Question

The chord of a circle of radius 10 cm subtends a right angle at its center. Find (1) minor arc (2) major sector (3) minor segment.

a) (1) 60°, (2) 240°, (3) 50π cm²
b) (1) 90°, (2) 270°, (3) 25π cm²
c) (1) 45°, (2) 180°, (3) 100π cm²
d) (1) 30°, (2) 120°, (3) 75π cm²

Answer 1

The (1) minor arc is 20 cm, (2) major sector is 270°, and (3) minor segment is 25π cm².

Step-by-step explanation:

To find the (1) minor arc, (2) major sector, and (3) minor segment, we can use the relationship between angles and arc lengths in a circle.
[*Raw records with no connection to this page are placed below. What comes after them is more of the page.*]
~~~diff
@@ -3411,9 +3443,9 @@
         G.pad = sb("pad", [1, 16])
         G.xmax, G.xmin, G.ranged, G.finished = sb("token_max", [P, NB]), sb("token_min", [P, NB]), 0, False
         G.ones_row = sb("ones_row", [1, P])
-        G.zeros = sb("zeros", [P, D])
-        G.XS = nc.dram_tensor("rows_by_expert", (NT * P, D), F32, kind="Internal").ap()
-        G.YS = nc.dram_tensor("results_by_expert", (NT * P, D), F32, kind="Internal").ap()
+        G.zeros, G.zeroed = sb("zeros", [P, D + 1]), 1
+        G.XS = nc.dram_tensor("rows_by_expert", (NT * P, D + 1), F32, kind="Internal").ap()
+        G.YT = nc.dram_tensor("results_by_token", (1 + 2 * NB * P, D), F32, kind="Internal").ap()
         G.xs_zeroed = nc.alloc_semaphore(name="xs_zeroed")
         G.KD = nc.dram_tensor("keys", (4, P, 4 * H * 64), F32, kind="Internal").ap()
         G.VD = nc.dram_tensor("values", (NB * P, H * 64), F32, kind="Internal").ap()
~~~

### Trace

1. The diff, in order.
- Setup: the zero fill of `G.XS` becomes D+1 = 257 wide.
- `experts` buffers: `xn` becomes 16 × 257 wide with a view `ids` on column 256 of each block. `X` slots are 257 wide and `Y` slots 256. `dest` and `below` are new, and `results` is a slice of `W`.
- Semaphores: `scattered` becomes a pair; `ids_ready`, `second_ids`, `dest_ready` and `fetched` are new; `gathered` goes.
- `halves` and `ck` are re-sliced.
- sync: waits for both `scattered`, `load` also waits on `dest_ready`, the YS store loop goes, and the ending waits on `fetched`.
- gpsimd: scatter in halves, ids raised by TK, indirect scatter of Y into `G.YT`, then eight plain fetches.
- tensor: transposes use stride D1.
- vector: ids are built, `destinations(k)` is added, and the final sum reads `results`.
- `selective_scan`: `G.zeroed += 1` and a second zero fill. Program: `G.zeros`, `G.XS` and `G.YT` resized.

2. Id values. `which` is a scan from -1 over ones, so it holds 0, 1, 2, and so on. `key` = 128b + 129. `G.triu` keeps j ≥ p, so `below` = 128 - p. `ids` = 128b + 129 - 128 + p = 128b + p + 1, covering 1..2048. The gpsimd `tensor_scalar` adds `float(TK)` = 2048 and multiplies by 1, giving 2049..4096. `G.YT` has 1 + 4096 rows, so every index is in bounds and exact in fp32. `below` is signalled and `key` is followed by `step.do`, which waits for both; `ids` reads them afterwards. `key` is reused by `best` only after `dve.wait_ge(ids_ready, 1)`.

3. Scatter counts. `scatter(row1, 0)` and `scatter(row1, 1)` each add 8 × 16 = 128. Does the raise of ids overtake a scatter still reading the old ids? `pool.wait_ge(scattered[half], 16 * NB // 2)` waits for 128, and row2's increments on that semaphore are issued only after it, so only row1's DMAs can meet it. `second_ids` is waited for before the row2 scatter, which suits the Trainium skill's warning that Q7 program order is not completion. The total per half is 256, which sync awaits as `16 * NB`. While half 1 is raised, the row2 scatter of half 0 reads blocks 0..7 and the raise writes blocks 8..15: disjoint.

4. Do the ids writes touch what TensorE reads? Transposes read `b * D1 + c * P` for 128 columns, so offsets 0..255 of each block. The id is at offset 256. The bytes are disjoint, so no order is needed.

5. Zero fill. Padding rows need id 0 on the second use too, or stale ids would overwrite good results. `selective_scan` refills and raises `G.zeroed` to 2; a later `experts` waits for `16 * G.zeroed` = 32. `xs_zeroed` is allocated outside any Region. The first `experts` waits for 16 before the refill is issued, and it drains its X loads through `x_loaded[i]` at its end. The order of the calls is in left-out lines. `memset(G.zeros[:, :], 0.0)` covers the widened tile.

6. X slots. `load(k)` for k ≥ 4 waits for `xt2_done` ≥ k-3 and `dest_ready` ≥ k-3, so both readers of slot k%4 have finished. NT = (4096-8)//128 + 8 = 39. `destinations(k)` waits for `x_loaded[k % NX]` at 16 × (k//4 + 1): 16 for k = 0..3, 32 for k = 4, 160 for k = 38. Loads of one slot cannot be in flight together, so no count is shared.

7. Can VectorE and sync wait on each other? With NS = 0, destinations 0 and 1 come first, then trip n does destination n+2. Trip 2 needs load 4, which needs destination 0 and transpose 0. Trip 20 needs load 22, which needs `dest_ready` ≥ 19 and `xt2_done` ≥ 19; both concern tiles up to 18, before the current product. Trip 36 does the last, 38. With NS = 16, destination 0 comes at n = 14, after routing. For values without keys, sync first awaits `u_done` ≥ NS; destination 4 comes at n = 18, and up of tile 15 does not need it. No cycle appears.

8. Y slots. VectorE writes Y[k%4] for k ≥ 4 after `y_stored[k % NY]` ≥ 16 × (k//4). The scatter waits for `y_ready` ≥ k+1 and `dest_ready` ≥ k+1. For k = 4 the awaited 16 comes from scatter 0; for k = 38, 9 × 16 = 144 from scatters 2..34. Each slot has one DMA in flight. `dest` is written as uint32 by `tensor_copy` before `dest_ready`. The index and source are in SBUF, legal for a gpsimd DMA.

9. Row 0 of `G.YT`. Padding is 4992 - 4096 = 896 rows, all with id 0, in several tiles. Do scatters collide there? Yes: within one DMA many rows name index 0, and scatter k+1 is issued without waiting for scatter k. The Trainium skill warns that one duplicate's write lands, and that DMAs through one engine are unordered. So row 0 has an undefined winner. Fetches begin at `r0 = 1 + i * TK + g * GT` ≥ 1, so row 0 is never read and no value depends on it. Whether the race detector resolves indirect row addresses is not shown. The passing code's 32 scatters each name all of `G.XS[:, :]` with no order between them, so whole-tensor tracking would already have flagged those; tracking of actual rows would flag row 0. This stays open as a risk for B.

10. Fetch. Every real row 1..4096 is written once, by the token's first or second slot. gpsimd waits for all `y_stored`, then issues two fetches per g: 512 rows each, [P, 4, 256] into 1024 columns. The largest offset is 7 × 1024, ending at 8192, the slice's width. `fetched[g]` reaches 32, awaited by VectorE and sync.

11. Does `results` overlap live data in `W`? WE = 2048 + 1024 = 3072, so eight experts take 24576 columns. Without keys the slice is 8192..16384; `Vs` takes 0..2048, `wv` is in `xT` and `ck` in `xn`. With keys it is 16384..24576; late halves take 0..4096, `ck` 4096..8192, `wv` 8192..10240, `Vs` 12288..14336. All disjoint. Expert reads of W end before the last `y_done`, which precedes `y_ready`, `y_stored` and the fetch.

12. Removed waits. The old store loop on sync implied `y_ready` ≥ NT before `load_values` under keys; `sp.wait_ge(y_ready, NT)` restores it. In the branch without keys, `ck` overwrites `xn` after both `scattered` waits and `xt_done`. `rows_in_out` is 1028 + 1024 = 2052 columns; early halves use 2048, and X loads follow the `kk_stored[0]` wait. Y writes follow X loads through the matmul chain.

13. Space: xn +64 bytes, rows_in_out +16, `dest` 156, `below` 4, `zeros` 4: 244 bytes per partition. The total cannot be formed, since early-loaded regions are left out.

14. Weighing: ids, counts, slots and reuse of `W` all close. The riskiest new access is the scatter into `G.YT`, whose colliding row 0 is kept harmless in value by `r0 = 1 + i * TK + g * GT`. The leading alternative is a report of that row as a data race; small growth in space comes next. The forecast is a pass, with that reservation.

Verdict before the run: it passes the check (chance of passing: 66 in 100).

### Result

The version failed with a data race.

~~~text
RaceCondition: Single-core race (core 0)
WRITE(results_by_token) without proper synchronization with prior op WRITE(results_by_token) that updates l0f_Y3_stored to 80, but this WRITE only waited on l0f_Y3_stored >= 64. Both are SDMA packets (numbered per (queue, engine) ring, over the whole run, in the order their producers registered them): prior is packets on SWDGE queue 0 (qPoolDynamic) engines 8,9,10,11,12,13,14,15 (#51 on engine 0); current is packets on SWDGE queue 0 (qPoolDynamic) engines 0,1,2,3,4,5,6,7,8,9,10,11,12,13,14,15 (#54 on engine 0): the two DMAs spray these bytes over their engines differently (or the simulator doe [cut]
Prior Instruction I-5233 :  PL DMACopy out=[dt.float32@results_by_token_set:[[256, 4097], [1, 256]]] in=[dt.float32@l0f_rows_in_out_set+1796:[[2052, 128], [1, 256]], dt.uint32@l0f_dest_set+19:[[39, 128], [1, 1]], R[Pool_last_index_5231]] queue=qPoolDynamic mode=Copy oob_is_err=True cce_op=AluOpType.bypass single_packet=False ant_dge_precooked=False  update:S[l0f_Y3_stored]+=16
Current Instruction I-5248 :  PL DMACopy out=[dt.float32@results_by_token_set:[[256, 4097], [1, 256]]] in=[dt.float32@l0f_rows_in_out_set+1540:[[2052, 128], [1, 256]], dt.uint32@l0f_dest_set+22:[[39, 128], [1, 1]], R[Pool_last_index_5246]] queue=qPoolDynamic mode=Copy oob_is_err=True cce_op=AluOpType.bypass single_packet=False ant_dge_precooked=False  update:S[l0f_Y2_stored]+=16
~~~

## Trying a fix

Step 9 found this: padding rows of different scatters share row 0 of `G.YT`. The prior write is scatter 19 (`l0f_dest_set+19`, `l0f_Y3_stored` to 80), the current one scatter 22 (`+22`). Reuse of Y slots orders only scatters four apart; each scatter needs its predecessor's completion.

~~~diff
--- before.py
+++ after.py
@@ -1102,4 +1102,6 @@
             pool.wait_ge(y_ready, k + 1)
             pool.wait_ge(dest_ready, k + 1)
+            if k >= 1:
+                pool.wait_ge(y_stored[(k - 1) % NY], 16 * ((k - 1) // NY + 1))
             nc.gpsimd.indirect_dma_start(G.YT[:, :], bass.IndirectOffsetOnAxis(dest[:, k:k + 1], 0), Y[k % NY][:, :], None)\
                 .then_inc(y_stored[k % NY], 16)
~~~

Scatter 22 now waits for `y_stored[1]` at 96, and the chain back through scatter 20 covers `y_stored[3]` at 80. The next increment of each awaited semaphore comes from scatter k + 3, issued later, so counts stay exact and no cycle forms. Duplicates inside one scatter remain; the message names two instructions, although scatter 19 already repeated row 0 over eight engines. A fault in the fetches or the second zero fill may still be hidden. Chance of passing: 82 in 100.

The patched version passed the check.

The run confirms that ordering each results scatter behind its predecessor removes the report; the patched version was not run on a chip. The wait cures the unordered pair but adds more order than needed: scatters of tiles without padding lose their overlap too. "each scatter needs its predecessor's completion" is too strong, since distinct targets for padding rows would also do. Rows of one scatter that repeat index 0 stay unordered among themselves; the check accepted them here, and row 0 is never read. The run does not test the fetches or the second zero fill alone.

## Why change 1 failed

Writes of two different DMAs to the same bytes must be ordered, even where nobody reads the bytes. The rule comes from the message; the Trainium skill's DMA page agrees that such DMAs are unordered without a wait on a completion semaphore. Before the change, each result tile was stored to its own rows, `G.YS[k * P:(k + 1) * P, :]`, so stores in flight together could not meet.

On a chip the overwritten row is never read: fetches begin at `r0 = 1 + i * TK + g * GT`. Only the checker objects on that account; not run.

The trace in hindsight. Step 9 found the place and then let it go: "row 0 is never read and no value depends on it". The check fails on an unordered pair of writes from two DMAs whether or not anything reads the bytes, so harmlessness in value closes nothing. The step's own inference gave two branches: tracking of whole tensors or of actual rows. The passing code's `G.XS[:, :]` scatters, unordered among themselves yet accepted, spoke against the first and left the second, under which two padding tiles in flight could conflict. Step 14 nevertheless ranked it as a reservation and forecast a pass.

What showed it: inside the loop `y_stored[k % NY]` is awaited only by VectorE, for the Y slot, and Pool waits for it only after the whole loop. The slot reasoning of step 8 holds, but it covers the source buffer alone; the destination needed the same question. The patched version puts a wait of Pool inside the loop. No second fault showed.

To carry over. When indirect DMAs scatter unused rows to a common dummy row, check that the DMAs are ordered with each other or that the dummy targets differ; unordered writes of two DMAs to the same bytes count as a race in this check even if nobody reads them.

Since the chord subtends a right angle at the center, we know that the minor arc is equal to the sum of the two radii, which is 20 cm. The major sector is the entire circle except for the minor arc, so its measure is 360° - 90° = 270°. To find the area of the minor segment, we can use the formula: Area = (θ/360°) * π * r^2 - (1/2) * r^2 * sin(θ), where θ is the central angle of the segment. Since the chord subtends a right angle, θ is 90°. Plugging in the values, we get: Area = (90°/360°) * π * (10 cm)^2 - (1/2) * (10 cm)^2 * sin(90°) = (1/4) * π * 100 cm² = 25π cm².